Validated components now present in the repository:

  • typed failover-drill contract validation in internal/ha
  • operator command surface: acpctl host failover-drill
  • make entrypoint: make ha-failover-drill
  • repeatable private evidence bundling under demo/logs/evidence/ha-failover-drill/
  • operator runbook: HA_FAILOVER_RUNBOOK.md
  • example two-host inventory: deploy/ansible/inventory/hosts.ha.example.yml
  • production-only readiness-gate wiring in demo/config/readiness_evidence.yaml

Manual customer-operated active-passive failover proof only. ACP validates the drill contract and archives evidence for replication readiness, fencing, promotion, traffic cutover, and post-cutover checks. ACP does not automate PostgreSQL replication, promotion, or customer-owned DNS/load-balancer/VIP cutover.
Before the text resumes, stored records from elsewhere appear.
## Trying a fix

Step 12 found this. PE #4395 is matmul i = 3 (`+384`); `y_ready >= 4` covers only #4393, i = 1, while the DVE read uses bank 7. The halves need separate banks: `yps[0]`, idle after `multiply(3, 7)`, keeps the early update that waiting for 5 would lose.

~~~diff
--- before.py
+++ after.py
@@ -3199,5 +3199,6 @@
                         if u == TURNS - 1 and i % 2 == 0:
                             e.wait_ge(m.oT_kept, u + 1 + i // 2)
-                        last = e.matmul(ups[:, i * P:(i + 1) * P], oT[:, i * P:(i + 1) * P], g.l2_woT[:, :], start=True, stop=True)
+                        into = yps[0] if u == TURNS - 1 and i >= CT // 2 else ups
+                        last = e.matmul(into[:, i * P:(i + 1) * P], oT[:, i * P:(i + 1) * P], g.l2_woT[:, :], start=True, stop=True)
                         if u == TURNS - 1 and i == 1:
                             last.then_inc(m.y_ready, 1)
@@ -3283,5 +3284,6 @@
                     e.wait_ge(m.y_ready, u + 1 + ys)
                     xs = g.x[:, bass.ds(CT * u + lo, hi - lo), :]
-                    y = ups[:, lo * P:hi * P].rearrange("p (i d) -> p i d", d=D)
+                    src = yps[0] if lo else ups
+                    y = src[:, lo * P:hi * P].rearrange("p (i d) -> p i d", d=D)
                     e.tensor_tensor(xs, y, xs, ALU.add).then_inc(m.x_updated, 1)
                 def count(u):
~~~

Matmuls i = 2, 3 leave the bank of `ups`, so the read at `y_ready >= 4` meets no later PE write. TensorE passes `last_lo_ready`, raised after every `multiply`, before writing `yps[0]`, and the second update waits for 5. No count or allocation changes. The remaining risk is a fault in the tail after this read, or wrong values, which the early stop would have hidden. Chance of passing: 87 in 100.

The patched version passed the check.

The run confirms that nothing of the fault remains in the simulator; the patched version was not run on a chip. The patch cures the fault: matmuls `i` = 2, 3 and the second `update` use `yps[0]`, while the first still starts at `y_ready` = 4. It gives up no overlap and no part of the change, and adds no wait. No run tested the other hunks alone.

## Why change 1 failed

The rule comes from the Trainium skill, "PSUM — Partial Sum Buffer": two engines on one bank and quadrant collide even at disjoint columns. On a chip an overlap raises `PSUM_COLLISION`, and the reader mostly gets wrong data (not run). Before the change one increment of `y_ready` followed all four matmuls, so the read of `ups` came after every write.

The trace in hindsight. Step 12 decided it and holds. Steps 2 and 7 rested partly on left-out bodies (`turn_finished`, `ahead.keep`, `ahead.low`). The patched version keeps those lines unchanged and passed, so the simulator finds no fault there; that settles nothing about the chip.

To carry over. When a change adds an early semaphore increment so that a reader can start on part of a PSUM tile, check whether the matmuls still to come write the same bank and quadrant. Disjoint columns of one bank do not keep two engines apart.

Why this is the validated next step:

  • it preserves one authoritative PostgreSQL writer
  • it reduces the single-host outage gap without pretending ACP ships automatic HA
  • it fits the existing host-first operating model by converging one host at a time
  • it keeps customer-owned fencing and traffic cutover explicit

Reference pattern:

                    +-------------------------------+
Clients ----------->| Customer-owned DNS / LB / VIP |
                    +-------------------------------+
                               |
                               v
                     +-------------------+
                     | Active ACP host   |
                     | LiteLLM + Caddy   |
                     | PostgreSQL primary|
                     +-------------------+
                               |
                     streaming replication
                               |
                               v
                     +-------------------+
                     | Passive ACP host  |
                     | warm standby ACP  |
                     | PostgreSQL replica|
                     +-------------------+

Recommended characteristics:

  • Active host: serves client traffic and runs the PostgreSQL primary.
  • Passive host: remains provisioned and ready, with PostgreSQL receiving streaming replication and ACP deployment assets staged.
  • Customer-owned cutover: DNS, load balancer, or virtual IP determines which host receives traffic.
  • Promotion discipline: on primary loss, fence the failed primary first, promote the standby database, start and verify the standby gateway path, then swing traffic.
  • Secrets discipline: the canonical secrets material required for promotion must exist on both hosts through a secure customer-owned distribution process.
  • Backup discipline: keep backups off-host even when replication exists; replication protects availability, not accidental deletion or corruption.

Important boundary:

  • This pattern is a validated customer-operated manual failover-drill evidence surface in the current repository.
  • ACP still does not automate multi-host failover, PostgreSQL promotion, fencing, split-brain prevention, or customer-owned cutover.
  • Do not present this pattern as automatic failover or a managed cutover controller.

Decision Guide

Requirement Truthful answer today
"Can the supported host-first deployment survive a single-host outage without downtime?" The primary deployment topology is still single-node, so not by itself.
"Do scheduled backups equal HA?" No. They improve recovery, not failover.
"Is disaster recovery supported?" Yes. Backup, restore, scratch-restore drills, and re-apply workflows are part of the current contract.
"Is there a validated HA pattern?" Yes. A customer-operated active-passive reference pattern is validated through the typed failover-drill contract, runbook, inventory example, and repeatable evidence workflow.
"Is automatic failover supported?" No. ACP does not automate PostgreSQL replication, promotion, fencing, split-brain prevention, or customer-owned DNS/load-balancer/VIP cutover.